Why do I have to do this? The only way it’s legal to pay is via a bank. Just putting it into my landlord’s account over the counter costs 28 lira, and I’m already paying too much for the apartment. So I learned how to do the Internet Banking thing. It worked fine, and then a year ago I got hacked and lost my email account. Oy Vey!! Every single thing in my life was tied to that account! Had to change everything, including both bank accounts. And the next time I tried to pay my rent, I couldn’t get it to work again. Lots of boxes popping up, Turkish in red with exclamation points, scared hell out of me…so I went to my branch and pled my case.

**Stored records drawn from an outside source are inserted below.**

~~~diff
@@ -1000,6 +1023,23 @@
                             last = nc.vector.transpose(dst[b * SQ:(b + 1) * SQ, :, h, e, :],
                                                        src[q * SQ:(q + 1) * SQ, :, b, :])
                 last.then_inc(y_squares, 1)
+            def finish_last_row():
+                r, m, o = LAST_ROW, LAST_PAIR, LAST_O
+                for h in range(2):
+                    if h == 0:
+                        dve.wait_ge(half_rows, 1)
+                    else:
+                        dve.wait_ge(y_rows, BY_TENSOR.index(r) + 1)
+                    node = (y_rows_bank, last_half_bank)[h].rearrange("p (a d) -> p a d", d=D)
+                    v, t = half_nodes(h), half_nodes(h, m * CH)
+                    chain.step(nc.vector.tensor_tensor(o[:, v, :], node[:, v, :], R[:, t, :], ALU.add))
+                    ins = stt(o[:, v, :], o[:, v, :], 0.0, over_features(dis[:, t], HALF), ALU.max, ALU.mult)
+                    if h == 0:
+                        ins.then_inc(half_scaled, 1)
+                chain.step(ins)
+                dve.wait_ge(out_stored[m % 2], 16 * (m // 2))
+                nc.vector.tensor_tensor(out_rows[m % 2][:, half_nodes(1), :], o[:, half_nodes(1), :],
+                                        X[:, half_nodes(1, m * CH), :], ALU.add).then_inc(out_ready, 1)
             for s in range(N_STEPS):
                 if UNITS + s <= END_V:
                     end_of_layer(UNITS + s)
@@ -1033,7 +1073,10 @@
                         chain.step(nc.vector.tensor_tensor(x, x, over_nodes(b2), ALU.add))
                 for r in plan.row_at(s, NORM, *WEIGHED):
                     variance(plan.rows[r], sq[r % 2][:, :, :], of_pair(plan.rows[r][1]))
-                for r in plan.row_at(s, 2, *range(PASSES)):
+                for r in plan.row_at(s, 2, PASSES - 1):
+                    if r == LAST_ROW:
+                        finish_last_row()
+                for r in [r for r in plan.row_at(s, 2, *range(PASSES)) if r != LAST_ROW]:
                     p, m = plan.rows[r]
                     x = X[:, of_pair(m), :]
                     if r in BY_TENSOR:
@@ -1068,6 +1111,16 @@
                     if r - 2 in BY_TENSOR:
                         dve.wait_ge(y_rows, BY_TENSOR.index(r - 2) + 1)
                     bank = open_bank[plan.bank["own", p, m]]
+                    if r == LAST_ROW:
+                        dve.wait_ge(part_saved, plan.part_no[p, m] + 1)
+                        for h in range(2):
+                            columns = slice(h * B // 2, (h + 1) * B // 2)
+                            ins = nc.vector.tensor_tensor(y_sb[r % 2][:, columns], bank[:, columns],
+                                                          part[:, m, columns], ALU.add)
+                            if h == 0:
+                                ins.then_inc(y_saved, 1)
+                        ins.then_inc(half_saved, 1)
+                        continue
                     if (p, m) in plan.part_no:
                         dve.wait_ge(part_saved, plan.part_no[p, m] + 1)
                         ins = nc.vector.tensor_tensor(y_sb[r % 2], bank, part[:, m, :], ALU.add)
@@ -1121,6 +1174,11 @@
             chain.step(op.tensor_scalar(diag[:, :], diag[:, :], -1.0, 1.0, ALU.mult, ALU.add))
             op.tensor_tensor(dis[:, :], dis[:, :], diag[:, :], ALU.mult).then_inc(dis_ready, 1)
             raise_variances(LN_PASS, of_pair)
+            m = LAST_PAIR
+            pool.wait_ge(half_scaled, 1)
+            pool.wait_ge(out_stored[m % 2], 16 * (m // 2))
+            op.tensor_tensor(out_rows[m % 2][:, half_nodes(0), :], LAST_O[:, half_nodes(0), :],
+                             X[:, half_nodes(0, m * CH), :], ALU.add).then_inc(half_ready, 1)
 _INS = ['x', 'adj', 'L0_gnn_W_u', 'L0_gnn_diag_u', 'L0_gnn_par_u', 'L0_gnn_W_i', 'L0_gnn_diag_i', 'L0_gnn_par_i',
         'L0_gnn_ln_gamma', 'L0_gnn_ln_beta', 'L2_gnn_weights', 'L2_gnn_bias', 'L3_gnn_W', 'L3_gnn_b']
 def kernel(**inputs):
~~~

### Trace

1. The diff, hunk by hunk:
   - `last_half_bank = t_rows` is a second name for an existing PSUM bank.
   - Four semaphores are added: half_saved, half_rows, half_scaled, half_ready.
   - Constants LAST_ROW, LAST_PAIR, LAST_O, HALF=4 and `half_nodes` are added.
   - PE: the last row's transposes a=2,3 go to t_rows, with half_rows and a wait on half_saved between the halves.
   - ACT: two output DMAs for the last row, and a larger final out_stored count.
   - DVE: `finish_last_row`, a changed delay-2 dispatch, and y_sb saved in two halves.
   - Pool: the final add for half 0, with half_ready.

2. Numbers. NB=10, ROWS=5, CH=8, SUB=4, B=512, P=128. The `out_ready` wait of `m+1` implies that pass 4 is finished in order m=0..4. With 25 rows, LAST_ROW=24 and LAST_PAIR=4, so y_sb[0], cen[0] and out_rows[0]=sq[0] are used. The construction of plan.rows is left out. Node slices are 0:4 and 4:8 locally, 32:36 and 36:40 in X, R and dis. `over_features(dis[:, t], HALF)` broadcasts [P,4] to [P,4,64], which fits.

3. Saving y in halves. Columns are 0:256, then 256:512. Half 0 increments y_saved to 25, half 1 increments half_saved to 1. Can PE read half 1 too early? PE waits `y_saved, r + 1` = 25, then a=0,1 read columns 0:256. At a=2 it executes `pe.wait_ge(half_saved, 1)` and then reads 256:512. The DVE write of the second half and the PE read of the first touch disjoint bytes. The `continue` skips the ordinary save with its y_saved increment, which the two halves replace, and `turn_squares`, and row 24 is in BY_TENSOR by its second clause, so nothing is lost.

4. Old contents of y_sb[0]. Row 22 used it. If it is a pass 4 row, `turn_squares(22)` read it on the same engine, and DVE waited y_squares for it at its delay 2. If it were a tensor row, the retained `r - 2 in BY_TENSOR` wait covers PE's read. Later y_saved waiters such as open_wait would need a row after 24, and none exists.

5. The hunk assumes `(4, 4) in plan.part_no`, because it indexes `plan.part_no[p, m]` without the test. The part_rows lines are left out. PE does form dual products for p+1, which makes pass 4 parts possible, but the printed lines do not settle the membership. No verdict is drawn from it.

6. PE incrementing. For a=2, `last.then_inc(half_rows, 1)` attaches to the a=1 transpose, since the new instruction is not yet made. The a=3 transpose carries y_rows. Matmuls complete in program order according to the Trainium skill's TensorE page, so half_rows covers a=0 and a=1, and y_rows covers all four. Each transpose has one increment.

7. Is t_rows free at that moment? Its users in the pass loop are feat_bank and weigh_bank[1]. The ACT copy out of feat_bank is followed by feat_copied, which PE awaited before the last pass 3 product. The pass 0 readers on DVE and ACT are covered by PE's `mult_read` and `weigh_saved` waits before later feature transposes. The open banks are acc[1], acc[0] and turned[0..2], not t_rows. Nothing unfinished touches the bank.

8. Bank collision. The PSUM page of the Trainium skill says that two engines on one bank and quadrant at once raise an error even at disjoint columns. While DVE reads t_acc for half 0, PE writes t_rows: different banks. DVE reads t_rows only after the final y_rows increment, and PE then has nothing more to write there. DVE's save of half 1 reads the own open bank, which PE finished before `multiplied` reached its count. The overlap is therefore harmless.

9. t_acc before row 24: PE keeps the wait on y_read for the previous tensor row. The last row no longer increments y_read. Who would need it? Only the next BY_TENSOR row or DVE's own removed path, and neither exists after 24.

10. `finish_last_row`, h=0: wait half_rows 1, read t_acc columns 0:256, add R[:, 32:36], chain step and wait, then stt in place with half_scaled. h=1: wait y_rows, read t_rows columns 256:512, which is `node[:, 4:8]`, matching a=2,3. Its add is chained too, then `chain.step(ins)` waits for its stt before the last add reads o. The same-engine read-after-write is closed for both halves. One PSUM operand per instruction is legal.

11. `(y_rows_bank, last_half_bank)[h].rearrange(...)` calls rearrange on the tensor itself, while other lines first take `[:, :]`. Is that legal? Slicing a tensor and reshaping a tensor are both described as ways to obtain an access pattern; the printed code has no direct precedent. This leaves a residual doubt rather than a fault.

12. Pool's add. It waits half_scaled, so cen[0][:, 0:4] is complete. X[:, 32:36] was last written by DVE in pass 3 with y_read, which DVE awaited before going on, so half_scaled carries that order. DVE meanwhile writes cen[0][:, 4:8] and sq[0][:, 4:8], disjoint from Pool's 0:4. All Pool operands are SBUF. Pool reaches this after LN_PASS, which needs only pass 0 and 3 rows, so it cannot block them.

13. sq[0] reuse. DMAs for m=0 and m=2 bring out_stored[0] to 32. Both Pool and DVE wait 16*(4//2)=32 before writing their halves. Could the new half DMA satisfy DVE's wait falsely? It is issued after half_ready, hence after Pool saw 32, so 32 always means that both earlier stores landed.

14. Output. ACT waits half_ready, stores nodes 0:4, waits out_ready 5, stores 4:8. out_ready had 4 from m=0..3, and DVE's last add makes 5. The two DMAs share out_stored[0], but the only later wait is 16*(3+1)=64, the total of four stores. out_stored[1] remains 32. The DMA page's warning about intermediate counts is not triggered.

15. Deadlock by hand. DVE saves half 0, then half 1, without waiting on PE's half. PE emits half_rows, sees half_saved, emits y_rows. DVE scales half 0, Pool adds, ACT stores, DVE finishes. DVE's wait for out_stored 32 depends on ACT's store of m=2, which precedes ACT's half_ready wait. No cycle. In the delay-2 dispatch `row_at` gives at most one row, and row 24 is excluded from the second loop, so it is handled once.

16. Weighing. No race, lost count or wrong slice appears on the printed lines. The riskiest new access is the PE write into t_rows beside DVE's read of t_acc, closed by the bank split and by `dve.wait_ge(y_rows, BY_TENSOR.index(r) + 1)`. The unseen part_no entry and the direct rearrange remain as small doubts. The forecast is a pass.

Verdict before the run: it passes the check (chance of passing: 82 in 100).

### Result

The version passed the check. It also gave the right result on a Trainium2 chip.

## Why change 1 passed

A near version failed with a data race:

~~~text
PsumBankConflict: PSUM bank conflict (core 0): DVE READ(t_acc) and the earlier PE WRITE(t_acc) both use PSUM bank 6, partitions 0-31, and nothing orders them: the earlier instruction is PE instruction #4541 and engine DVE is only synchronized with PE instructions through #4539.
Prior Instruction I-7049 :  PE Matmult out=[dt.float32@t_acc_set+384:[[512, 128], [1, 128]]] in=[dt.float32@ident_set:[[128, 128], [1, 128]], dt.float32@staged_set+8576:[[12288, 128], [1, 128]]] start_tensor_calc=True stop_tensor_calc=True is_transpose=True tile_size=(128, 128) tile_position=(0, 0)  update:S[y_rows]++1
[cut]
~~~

This is Hasan at Garanti Bank. That little delirium tremens on his shoulder is actually an icon of his surname, which means Lion Sword. And boy, does he cut through all the problems. Paying my rent is now a pleasant ritual involving conversation, tea drinking, catching up, and so forth. This is one of the more civilized aspects of living here, that such things can happen.

So back happy down the hill to the Boukoleon. Gabrielle drawing, we’re talking, and guys showing up– a big friendly galoot watching us draw. A tent regular stumbled by, loaded, carrying his dog. The galoot said he was bad news, kept talking, trying my Turkish and my patience until I finally indicated needing to work and he mercifully left. Another guy lurched up, startling Gabrielle, but he’s okay, he’s the affable guy from the service station. Around here it’s really if they’ll hurt you, and I never met one down here who would, although they hang around the periphery. Then before I could blink it was six, and the bricks beginning to blur up there on the portal.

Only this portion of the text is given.